Cloudflare D1 is SQLite at the edge. There is no replication log (WAL) you can subscribe to from outside, and you can't point a Debezium connector at a D1 database. But D1 does support atomic transactions via its batch API, which makes an outbox table the only way to guarantee an event is logged at the same instant the data changes. Without it, you're back to fire-and-forget.

PlanetScale is built on Vitess. It has offered streaming based on VReplication, but wiring it up is a heavy lift that typically pulls in external ETL tooling like Airbyte or Fivetran. Standing up a full CDC pipeline just to move audit logs to ClickHouse is like building a motorway to push a wheelbarrow down.

And there's a portability argument. If AuthHero is going to run across wildly different environments, it can't require that every operator has a working CDC setup. An outbox needs one thing: a plain SQL table.

Atomicity on the edge with db.batch()

D1 doesn't expose traditional BEGIN/COMMIT blocks the way Postgres or MySQL do. Instead it gives you a batch API that executes a list of statements atomically. All of them land, or none do.

await db.batch([
  db.prepare("UPDATE users SET plan = ? WHERE id = ?").bind("pro", userId),
  db.prepare("INSERT INTO outbox (id, topic, payload) VALUES (?, ?, ?)")
    .bind(crypto.randomUUID(), "user.upgraded", JSON.stringify(auditEvent)),
]);

That's the whole trick: you use the database's built-in guarantees to solve what is really a network problem.

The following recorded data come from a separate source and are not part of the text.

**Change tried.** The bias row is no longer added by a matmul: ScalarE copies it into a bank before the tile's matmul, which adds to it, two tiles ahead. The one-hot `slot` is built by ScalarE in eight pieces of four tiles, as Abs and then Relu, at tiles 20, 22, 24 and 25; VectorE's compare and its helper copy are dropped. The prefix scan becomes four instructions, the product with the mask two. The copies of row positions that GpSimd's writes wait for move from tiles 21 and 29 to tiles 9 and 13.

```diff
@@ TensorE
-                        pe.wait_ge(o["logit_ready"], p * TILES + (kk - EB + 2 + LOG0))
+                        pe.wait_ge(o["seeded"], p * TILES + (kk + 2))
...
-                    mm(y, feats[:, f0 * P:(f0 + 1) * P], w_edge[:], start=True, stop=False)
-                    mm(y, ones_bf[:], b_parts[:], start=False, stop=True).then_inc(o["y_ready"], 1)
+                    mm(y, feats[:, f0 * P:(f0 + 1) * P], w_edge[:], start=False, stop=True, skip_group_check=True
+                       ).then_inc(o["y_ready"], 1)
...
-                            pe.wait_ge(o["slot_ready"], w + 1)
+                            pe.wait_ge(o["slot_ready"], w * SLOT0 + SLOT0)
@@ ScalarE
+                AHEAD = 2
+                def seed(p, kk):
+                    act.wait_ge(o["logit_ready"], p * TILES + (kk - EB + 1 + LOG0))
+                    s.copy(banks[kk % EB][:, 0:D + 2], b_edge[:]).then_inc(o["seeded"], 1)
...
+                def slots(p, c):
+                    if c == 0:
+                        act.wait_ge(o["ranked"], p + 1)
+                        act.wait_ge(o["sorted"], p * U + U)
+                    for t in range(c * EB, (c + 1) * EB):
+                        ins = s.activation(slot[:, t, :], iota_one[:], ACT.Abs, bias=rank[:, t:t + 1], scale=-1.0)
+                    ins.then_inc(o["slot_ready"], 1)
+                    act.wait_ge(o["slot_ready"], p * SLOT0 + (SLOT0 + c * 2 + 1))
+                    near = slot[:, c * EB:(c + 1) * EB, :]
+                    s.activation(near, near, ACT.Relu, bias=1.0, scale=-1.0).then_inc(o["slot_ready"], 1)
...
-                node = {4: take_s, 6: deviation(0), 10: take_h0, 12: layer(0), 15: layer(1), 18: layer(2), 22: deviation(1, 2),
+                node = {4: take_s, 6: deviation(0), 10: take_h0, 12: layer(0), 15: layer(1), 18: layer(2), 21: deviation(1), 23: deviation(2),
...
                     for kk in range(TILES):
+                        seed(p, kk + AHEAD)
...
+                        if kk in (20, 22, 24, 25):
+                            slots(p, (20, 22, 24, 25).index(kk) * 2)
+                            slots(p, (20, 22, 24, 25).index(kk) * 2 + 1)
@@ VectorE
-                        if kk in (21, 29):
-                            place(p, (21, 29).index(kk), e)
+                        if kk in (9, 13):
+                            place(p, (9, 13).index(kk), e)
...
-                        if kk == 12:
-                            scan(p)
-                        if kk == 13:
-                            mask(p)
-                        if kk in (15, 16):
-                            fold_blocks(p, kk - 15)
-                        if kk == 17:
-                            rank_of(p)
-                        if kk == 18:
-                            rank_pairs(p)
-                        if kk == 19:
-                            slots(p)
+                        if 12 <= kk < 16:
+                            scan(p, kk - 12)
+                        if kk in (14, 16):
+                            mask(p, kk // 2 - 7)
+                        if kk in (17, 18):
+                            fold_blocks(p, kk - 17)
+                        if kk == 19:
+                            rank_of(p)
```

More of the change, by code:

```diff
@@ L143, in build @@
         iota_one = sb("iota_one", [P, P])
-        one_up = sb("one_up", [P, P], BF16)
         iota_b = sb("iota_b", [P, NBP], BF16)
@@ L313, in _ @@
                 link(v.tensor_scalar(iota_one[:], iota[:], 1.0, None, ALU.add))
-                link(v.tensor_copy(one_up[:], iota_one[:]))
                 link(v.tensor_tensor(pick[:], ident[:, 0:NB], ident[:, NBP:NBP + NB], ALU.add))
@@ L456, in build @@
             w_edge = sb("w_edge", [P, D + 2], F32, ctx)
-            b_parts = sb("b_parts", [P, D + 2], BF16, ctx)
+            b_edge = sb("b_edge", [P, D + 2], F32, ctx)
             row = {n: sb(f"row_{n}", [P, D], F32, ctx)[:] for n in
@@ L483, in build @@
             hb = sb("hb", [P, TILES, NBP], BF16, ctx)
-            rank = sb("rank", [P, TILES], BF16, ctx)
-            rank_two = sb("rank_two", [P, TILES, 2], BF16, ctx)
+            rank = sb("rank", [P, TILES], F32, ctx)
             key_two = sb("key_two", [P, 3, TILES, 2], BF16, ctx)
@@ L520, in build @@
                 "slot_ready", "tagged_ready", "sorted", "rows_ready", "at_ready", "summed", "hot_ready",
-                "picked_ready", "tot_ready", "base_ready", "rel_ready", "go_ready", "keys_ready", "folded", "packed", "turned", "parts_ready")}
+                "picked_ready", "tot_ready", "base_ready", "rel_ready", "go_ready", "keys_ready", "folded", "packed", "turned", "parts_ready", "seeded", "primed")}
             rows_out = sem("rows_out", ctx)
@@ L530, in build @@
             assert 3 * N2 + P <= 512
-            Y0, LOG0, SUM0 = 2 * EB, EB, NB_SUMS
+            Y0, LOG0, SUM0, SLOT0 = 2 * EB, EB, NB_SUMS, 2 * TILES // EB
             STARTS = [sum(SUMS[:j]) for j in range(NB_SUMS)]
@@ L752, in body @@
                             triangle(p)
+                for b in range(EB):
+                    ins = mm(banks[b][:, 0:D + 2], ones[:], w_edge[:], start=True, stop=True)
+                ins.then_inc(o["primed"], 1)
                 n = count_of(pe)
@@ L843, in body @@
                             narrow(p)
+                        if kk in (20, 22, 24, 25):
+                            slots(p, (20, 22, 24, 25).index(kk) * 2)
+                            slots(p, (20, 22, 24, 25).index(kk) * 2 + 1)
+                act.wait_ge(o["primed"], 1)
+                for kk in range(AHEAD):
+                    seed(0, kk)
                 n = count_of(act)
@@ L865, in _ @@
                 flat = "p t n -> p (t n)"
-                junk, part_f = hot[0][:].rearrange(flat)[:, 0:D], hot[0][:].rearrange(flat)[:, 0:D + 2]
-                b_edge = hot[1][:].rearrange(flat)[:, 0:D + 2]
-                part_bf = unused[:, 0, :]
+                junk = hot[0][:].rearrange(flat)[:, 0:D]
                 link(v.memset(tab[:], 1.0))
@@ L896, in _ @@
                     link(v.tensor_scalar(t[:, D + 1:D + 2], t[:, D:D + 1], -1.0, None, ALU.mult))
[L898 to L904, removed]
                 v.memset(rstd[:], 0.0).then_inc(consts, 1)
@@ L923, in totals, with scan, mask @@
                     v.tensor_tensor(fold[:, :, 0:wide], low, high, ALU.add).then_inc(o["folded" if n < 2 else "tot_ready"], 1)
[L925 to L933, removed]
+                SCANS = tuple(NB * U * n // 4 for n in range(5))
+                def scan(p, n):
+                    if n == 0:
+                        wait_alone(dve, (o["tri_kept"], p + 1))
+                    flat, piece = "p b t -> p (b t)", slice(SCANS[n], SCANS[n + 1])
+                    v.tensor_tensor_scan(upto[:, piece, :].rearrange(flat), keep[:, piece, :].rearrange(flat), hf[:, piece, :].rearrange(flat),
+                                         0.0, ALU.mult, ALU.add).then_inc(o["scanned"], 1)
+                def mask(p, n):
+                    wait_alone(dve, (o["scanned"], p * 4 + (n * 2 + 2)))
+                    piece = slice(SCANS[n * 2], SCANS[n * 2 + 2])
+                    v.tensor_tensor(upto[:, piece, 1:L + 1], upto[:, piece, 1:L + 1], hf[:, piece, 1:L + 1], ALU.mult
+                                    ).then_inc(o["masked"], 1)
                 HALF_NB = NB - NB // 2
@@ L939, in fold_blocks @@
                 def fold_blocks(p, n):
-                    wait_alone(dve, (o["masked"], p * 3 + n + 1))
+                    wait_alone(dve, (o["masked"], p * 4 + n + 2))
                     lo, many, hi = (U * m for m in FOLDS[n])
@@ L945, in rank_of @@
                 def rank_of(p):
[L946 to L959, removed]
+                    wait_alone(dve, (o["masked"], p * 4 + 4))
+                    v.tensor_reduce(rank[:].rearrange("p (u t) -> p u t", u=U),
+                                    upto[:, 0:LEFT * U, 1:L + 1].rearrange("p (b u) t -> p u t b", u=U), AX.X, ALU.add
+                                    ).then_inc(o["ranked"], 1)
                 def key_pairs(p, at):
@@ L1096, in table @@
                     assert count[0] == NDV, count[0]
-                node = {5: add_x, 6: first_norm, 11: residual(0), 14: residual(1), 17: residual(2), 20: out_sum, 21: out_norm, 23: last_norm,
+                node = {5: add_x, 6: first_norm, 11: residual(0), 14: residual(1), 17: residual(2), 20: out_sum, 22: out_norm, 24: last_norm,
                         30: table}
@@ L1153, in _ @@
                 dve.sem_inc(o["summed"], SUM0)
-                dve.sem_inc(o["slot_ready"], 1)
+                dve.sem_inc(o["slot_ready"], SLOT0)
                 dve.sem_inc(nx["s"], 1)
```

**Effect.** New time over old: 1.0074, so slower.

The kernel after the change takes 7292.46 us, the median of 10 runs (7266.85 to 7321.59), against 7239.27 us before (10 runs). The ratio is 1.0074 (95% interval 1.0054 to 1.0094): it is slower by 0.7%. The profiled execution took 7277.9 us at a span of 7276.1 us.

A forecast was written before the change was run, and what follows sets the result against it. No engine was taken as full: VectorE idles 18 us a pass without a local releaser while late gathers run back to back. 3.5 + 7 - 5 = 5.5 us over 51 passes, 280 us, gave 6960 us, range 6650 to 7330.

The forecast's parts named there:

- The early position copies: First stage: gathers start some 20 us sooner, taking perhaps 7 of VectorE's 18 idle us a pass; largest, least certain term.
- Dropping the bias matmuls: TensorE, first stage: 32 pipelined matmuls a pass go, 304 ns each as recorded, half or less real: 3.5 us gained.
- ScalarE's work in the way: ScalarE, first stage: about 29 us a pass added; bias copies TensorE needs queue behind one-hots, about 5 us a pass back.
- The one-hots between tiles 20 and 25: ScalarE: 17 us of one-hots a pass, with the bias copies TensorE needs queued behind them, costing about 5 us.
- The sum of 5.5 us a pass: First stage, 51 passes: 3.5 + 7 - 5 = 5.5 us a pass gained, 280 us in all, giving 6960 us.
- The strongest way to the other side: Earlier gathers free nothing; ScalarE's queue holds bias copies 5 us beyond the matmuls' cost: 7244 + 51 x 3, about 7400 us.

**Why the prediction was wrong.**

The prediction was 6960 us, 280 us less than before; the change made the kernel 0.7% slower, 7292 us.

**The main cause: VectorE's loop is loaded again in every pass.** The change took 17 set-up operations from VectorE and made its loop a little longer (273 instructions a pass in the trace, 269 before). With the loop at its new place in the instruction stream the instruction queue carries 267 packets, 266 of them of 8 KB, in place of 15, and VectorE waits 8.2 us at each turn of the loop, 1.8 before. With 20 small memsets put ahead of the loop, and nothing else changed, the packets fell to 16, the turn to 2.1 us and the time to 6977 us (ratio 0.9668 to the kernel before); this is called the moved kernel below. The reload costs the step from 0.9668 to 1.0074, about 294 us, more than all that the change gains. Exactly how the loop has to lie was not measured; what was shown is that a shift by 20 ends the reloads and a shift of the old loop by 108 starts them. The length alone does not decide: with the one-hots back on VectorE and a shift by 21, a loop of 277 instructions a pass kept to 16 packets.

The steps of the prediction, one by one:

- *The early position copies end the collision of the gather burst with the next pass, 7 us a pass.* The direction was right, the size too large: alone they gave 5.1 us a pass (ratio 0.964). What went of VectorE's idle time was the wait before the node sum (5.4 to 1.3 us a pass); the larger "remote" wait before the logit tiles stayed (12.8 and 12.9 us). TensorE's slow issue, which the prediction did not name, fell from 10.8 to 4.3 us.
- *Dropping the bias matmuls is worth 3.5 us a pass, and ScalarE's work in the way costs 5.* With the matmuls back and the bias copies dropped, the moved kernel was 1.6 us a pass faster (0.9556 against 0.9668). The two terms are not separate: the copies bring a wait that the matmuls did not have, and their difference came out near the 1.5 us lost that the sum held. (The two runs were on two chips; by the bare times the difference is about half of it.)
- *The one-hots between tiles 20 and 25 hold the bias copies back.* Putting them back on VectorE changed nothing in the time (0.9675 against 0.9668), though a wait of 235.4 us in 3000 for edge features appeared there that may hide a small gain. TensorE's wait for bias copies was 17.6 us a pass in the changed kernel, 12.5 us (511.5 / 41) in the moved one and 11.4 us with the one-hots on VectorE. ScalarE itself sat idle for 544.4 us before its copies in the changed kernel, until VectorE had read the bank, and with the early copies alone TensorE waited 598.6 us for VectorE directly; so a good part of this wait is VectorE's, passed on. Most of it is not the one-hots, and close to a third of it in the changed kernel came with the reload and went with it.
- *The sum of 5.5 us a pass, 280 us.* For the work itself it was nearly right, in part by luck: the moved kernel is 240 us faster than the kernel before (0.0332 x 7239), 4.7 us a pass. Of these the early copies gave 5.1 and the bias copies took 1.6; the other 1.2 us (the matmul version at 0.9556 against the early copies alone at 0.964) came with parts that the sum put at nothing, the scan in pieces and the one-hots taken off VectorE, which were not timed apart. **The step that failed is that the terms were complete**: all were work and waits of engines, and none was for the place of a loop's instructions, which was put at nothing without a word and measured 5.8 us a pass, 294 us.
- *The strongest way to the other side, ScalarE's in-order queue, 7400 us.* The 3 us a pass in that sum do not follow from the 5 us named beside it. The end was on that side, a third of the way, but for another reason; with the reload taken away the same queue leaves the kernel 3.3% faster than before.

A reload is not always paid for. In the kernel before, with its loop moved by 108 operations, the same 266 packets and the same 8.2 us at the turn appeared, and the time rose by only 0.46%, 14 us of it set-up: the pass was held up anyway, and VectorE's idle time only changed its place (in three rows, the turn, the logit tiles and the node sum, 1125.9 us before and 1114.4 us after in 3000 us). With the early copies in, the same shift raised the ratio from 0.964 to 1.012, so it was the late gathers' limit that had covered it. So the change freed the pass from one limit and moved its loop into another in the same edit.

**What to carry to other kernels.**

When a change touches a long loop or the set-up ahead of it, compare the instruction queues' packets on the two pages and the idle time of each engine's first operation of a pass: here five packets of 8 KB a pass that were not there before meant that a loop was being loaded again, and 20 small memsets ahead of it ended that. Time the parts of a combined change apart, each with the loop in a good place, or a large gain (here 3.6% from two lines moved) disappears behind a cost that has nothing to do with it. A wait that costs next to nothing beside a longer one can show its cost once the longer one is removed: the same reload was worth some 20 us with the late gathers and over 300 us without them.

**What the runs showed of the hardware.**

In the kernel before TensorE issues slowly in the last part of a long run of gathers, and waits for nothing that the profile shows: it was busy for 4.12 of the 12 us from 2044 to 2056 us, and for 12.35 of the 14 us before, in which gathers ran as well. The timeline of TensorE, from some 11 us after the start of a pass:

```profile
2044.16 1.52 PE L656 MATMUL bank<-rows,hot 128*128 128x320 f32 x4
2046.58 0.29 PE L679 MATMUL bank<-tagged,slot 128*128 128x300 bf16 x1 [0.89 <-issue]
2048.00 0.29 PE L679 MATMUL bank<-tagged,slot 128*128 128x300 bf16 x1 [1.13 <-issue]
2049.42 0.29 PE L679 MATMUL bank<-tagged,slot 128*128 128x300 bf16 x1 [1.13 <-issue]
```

AuthHero's adapters are built on Kysely (the default) and Drizzle. On D1, the primitive that matters is the batch API, and Drizzle's first-class db.batch() support maps onto it cleanly while keeping full type-safety across every result in the batch. Because Drizzle just generates SQL with no heavy runtime, it stays light enough to run comfortably inside a Cloudflare Worker, where every millisecond and every kilobyte of bundle size counts. Running both PlanetScale (MySQL) and D1 (SQLite) behind the same schema definitions means the outbox pattern looks the same in both environments, even though the dialects differ.

Batching for performance and cost

There's a happy side effect to routing everything through the outbox: the relay controls how events reach your analytics store.

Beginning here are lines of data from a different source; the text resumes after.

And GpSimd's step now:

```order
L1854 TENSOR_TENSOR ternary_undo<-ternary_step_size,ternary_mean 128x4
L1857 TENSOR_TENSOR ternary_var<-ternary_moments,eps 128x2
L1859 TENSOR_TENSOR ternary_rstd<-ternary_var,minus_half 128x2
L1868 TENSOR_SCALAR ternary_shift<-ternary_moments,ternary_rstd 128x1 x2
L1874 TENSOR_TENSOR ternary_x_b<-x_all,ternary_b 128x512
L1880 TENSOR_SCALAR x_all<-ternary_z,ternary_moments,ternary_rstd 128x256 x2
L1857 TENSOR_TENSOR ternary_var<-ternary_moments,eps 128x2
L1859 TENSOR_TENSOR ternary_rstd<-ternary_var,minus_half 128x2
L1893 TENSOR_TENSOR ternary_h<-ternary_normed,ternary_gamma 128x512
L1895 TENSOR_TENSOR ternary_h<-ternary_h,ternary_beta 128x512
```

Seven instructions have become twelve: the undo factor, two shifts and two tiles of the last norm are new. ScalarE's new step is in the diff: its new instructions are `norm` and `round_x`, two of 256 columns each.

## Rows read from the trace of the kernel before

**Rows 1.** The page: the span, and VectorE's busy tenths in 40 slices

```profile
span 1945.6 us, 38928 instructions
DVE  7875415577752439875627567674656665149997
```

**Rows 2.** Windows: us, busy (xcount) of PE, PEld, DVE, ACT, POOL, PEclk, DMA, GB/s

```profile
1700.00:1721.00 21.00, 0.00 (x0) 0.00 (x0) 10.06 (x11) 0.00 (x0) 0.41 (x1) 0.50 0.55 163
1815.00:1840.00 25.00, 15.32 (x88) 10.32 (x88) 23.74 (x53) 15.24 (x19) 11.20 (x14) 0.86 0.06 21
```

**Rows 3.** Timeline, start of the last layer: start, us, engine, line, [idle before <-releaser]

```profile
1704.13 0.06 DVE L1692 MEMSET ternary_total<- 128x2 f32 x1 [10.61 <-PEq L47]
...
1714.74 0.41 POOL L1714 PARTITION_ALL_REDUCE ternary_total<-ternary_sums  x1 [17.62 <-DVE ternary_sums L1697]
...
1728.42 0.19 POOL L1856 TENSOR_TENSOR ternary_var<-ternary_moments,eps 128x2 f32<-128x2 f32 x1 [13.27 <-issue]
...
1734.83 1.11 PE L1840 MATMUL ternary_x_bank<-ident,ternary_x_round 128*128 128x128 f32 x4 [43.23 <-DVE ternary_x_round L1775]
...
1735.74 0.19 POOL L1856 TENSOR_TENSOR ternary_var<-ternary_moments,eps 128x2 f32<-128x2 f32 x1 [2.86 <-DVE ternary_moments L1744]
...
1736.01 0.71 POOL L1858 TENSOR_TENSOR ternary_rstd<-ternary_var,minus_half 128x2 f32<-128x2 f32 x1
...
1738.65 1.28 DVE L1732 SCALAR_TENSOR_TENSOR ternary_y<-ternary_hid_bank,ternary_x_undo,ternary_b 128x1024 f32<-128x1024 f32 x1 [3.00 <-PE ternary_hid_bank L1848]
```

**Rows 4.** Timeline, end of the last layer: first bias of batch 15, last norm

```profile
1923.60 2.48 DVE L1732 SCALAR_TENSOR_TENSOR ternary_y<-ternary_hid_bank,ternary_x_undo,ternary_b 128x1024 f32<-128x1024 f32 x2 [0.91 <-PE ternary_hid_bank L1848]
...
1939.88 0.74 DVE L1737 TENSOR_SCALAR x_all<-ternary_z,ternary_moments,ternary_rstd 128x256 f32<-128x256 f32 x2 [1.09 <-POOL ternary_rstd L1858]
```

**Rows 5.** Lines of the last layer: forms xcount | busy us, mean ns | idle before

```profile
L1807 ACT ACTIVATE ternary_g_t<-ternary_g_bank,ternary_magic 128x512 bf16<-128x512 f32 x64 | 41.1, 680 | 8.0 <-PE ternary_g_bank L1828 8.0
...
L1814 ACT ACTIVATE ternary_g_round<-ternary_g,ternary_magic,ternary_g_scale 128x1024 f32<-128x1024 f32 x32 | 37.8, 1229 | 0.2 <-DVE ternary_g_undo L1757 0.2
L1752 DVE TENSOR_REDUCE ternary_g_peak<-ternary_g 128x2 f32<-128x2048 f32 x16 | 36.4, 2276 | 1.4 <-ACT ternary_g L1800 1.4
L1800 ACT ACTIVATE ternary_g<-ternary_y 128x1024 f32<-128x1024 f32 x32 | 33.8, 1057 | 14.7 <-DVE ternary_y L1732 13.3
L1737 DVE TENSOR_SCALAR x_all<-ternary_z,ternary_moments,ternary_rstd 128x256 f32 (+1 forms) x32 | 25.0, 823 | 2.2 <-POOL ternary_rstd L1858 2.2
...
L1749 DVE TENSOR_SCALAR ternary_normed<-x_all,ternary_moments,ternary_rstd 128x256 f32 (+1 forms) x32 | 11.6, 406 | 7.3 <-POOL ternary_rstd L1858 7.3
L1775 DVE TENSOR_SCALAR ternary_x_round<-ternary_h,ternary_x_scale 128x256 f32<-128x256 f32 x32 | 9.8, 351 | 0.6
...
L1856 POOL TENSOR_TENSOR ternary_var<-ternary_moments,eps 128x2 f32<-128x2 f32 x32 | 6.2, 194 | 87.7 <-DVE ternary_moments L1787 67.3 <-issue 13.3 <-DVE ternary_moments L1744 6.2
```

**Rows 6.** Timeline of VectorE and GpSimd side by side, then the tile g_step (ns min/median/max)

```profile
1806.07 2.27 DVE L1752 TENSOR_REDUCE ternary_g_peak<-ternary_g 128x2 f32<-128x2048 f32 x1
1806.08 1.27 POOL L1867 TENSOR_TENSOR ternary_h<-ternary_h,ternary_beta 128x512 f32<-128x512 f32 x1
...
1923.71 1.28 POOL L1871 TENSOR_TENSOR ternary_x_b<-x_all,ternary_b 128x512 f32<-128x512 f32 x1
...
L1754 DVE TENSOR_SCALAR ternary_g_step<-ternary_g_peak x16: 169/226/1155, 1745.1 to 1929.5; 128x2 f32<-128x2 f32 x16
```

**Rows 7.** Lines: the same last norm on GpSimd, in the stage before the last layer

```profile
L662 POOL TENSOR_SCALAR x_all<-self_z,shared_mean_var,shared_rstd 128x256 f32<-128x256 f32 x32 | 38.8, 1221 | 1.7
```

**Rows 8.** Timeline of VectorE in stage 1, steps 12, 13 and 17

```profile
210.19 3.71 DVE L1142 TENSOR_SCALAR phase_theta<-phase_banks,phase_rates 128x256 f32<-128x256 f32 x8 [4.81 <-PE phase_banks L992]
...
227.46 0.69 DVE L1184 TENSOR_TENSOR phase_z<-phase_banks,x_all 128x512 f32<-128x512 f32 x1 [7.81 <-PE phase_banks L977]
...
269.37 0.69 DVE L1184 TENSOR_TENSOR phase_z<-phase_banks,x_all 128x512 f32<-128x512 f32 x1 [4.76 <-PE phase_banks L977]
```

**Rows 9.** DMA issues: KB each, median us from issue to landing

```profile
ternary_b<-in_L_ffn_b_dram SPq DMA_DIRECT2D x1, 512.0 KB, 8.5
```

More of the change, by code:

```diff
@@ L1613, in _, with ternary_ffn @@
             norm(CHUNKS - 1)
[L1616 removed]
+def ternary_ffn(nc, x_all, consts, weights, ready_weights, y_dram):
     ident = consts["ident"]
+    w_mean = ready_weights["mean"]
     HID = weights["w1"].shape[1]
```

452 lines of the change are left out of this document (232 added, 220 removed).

Writing to ClickHouse or Cloudflare Analytics Engine one row at a time gets slow and expensive fast. Because every event first lands in the outbox, the relay can pull a hundred of them and ship them in a single HTTP call. That saves CPU time (money) and network overhead, and it smooths out spikes, all without your request handlers knowing or caring.

The trade-offs

No architecture is free. The honest costs of an outbox:

• Write amplification. Every logical event is now an extra INSERT in your SQL database. Under extreme write pressure, that can become a bottleneck.
• Latency. Events don't appear in ClickHouse the millisecond they happen. There's a natural delay set by how often your relay runs.
• Infrastructure. You need a worker draining the outbox. It's one more moving part to operate and monitor.

For an audit pipeline, these are easy trade-offs to make. A few milliseconds of write amplification and a little delivery lag, in exchange for never losing a security event.

What you actually get

• Compliance. You can tell an auditor, truthfully, that every password change is logged. Not "almost always". Every one.
• Debuggability and zero data loss. If ClickHouse is down for two hours, events simply accumulate in your SQL database and flush when it comes back. Nothing is dropped.

Plenty of auth libraries advertise that they're "edge-ready" without mentioning what happens to your audit log when their call to Segment or Datadog times out. NextAuth/Auth.js and similar libraries tend to leave audit logging to you, and a quick await in an API route is a fire-and-forget that's wide open to mid-execution crashes. The big SaaS platforms (Auth0, Okta) almost certainly do something like this internally. They just hide it behind their APIs.

We'd rather be transparent about it, because the developers who care about SOC 2 and GDPR are exactly the ones who need their audit logs to be complete. In AuthHero, we don't trust the network. We trust the transaction.